Now that I work in a bank… Same
DATE: My ex was spineless & I don’t think I could date anyone like that again
ME, AN OCTOPUS: what
This wouldn’t be taking so long if they used the metric system for counting.
I’m not afraid to go to prison I really need a vacation
[hotel fire alarm]
M: *in pjs* How did people get dressed and outside so quickly?
H: It’s 10am, they were already dressed.
M: impressive
I’m not saying my 4yo is an optimist, but while putting groceries away he held up a bag of cookies and said “I’ll just keep these in my room, ok?”
DATE: Are we in Starbucks because you’ve forgotten my name?
ME: Haha of course that’s
BARISTA: Latte for Rachel
ME: not true, Rachel
DATE: That’s not mine
ME: DAMN IT
Her dating profile: If my dog doesn’t like you we can’t be together 😤😋
Lady, I’m not gonna hang out around a dog that doesn’t like me anyway
I was going to suggest a “moot” button for Twitter, but there doesn’t seem much point now.

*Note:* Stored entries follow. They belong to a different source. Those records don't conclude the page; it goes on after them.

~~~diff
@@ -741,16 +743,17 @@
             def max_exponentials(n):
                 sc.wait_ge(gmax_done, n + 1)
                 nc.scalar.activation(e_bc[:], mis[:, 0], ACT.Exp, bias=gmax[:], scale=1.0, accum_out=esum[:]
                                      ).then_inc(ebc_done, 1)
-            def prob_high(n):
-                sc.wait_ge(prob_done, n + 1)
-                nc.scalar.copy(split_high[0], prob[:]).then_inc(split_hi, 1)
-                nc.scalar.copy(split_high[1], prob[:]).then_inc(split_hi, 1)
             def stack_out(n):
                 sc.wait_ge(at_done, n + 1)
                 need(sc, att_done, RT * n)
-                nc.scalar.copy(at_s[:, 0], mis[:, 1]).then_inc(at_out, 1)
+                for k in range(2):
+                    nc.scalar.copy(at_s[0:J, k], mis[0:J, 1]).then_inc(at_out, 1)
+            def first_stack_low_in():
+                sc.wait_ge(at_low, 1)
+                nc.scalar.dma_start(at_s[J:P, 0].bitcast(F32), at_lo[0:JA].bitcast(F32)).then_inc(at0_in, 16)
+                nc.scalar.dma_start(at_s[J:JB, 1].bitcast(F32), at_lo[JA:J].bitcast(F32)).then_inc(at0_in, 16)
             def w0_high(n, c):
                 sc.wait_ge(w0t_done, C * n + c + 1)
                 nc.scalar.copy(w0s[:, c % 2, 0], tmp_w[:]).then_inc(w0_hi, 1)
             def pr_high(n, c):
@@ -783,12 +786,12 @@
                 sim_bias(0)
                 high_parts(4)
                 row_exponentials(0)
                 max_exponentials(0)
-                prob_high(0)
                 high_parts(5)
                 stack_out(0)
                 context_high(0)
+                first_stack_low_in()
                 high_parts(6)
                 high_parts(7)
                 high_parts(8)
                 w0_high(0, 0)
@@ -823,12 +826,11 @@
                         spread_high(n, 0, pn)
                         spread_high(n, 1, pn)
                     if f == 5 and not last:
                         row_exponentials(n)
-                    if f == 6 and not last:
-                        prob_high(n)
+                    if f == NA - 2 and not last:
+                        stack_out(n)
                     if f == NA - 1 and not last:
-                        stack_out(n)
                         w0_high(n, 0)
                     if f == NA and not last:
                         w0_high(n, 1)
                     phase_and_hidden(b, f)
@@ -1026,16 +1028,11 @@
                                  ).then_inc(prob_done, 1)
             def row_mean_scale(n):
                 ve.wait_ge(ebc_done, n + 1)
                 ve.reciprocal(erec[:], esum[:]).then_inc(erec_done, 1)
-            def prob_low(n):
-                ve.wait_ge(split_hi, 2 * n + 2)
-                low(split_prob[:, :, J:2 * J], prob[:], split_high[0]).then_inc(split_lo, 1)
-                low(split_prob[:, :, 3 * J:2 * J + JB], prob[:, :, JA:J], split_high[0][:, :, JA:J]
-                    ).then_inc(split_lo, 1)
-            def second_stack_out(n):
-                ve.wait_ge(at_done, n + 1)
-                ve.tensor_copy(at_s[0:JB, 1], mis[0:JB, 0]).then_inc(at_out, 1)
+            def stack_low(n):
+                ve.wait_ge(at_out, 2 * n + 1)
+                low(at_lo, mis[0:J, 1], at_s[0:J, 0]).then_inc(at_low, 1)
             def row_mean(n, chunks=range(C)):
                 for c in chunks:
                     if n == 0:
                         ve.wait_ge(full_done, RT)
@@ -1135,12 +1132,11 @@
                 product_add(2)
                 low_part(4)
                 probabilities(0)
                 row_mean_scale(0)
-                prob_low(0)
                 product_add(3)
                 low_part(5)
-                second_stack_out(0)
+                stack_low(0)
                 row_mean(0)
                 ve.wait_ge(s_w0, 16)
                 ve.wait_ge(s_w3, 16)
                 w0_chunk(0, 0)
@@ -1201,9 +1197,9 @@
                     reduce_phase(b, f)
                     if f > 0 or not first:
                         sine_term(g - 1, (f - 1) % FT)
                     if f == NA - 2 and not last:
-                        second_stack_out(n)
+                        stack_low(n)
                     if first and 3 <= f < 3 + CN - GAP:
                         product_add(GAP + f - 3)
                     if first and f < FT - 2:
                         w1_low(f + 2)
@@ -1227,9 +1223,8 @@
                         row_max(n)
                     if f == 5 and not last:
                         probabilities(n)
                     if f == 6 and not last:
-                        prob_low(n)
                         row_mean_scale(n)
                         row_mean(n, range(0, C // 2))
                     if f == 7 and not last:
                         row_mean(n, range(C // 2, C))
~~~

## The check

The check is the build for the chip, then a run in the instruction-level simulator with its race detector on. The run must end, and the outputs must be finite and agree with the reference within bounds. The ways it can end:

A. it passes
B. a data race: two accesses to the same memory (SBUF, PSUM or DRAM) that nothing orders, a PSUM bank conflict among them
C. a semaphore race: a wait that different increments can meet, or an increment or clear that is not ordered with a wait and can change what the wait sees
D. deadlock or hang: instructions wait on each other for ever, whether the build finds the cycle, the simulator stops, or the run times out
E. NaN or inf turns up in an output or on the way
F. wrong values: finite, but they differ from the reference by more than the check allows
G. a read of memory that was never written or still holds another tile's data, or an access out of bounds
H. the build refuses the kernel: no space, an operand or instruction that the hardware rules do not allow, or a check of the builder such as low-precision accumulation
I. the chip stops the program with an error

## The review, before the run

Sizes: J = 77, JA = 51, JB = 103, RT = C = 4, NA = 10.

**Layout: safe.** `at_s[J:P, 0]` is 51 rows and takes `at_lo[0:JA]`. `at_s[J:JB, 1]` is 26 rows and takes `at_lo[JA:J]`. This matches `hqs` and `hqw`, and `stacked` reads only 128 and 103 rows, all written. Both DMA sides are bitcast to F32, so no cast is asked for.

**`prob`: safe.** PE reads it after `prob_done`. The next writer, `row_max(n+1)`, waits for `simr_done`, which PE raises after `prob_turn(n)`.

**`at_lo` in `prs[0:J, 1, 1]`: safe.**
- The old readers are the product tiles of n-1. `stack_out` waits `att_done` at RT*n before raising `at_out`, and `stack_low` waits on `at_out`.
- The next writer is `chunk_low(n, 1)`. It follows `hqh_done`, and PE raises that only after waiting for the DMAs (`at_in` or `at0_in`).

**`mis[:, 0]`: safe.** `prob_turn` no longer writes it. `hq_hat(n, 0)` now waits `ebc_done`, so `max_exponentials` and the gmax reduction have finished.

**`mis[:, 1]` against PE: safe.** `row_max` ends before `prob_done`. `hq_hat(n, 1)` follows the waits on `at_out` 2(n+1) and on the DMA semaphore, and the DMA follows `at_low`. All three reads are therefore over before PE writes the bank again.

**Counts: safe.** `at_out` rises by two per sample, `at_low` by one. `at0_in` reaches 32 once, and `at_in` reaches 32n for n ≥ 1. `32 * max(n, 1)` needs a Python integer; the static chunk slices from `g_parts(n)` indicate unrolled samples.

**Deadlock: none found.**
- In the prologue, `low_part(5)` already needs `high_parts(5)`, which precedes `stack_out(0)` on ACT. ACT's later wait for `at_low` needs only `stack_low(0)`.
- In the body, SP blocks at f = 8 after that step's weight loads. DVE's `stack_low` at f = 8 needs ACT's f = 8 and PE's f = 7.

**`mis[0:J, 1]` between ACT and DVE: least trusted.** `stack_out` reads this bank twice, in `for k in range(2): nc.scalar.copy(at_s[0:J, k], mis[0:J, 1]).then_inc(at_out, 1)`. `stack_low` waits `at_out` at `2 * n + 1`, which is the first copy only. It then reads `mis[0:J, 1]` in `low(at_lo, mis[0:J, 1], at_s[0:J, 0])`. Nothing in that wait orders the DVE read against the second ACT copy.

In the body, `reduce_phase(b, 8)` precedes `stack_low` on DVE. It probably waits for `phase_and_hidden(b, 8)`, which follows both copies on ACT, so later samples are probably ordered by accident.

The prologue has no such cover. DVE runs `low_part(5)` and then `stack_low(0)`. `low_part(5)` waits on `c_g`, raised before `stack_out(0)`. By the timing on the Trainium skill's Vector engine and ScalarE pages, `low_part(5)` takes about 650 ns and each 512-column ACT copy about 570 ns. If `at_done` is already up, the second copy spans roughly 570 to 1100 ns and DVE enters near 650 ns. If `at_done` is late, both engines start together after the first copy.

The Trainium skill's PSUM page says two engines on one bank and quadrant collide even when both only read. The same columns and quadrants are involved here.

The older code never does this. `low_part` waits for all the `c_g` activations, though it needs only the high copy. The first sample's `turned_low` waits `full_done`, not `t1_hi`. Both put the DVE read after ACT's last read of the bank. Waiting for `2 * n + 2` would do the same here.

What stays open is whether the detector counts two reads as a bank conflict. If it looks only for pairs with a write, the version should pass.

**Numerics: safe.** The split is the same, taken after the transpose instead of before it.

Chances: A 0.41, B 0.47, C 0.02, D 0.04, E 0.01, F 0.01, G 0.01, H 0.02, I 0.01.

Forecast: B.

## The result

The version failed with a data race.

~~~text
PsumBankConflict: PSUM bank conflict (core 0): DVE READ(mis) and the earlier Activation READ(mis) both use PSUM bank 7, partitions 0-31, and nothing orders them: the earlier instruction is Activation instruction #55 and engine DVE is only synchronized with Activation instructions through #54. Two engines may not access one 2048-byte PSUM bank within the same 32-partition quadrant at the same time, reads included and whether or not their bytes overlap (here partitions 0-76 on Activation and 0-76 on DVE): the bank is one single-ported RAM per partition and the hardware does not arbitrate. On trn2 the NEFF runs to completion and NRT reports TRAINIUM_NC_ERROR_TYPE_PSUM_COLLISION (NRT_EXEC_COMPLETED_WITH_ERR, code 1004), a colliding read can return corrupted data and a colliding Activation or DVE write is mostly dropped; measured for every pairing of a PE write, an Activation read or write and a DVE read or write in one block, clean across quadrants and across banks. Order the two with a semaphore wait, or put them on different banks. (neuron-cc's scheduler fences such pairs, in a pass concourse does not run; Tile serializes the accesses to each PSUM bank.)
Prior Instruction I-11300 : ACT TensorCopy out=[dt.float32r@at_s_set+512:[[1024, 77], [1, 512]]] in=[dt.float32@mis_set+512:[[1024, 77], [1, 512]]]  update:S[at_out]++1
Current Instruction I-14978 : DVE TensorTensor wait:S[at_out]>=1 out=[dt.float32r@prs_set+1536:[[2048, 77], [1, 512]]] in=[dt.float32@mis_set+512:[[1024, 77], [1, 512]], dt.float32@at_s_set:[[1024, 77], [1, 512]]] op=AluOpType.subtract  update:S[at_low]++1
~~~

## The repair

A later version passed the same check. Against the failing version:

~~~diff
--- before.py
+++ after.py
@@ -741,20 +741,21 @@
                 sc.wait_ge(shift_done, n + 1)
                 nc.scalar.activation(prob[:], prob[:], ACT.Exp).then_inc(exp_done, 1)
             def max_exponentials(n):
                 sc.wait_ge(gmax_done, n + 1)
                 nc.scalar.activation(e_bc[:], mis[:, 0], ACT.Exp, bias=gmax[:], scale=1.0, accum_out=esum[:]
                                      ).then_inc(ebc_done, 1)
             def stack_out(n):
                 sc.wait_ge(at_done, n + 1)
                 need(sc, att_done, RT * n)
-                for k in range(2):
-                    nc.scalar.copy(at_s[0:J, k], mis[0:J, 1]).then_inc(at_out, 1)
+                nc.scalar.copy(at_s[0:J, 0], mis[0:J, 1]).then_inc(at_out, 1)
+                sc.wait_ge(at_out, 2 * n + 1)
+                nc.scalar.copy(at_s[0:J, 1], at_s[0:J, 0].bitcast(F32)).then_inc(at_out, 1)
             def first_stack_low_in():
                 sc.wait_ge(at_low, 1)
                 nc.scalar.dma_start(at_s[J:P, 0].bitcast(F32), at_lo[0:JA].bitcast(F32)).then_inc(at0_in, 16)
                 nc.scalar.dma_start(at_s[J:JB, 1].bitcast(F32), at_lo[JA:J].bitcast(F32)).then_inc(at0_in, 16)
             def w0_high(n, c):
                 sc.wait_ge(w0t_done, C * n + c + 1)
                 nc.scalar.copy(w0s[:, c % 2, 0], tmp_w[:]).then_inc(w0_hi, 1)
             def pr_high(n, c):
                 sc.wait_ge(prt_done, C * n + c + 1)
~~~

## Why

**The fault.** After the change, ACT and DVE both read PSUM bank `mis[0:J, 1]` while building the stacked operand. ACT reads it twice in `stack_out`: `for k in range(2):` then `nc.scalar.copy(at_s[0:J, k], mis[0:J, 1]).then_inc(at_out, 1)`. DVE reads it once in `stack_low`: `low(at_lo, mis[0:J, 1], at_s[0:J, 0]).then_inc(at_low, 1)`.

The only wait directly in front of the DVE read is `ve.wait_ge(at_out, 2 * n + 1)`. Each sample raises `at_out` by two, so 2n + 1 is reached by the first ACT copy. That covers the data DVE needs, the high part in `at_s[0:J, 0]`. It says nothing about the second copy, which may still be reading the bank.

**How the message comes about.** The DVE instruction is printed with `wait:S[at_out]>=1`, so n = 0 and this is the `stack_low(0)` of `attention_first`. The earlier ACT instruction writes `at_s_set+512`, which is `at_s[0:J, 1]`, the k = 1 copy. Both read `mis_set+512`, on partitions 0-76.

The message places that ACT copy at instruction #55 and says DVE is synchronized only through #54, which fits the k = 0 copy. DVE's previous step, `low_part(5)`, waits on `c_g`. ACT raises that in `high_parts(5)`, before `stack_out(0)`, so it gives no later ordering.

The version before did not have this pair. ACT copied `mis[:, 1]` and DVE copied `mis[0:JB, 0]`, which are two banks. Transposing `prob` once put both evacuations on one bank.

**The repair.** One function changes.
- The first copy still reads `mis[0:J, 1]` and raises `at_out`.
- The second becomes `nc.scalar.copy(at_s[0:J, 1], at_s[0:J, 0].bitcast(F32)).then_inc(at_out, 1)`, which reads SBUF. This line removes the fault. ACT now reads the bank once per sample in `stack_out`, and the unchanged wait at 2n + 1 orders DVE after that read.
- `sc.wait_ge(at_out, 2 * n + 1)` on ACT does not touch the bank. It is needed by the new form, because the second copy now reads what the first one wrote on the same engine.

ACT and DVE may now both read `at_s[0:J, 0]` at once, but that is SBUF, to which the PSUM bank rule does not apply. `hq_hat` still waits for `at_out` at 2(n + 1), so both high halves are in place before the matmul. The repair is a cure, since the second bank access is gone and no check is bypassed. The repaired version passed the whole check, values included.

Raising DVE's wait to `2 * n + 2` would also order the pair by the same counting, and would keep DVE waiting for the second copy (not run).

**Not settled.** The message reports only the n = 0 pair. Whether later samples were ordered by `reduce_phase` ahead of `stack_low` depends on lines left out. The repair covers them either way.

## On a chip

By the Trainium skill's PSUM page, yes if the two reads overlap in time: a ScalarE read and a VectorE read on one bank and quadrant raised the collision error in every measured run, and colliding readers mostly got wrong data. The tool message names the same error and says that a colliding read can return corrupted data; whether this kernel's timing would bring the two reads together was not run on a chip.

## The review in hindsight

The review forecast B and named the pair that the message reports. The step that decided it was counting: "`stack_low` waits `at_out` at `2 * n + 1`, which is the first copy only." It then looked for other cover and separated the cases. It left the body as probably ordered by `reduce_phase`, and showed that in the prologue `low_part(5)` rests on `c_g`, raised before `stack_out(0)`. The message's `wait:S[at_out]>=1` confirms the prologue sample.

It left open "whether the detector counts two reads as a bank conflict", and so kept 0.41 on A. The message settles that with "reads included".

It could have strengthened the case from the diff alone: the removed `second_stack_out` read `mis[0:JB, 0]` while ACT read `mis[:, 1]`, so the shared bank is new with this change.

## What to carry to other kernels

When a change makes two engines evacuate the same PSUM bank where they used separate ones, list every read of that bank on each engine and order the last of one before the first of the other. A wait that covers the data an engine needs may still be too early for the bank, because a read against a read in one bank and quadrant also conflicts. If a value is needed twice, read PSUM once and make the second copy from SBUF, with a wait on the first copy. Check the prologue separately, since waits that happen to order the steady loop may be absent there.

I don’t care what nutritionists tell you- tortilla chips ARE a meal. It has everything your body needs:
1.) Tortilla chips
children are a fun way to combine the impetuous insanity of a dog with the murderous disdain of a cat
Me: c’mon get back in the car
Serial killer vehemently shakes his head no
Arguing about whether to hang toilet paper “over” or “under” is two sides of the same coin, and keeps you in the frame defined for you by capitalism. Wake up and realize that the true working class move is letting it sit on the counter and never hanging it at all
I cringe every time I think about that time I was enquiring about a stargazing event at an observatory and I accidentally asked if it was an all day event.
me: how can I impress my date
friend: buy her dinner
me: ok
[later at the restaurant]
her: what?me: I said how much do you want for your burger?
[Nightclub]
Me: *shouting over the loud music at the bartender* WHAT IS THE SOUP OF THE DAY
due to inflation you can now eat food that has been on the floor for up to 7.3 seconds
I saw a sign that said save the earth it’s the only planet that has tacos and I thought that’s so dumb how do they know other planets don’t have tacos?
I tossed and turned so much last night that I woke up with an ab.
Really enjoyed rearranging my onions into a different position this morning for half an hour. Huge day for us.
ME (watching Chopped): Don’t braise the cod in the camembert! You never serve fish with cheese!
ME (in my kitchen later, alone): Today, I plan to make a rehydrated ramen consommé using boiled water from the tap and the shrimp spices from this packet.
I have absolutely no problem following the juice diet for 3 days. You can fit a pizza in the juicer right?
Haunted Houses this year are just gonna have the news on.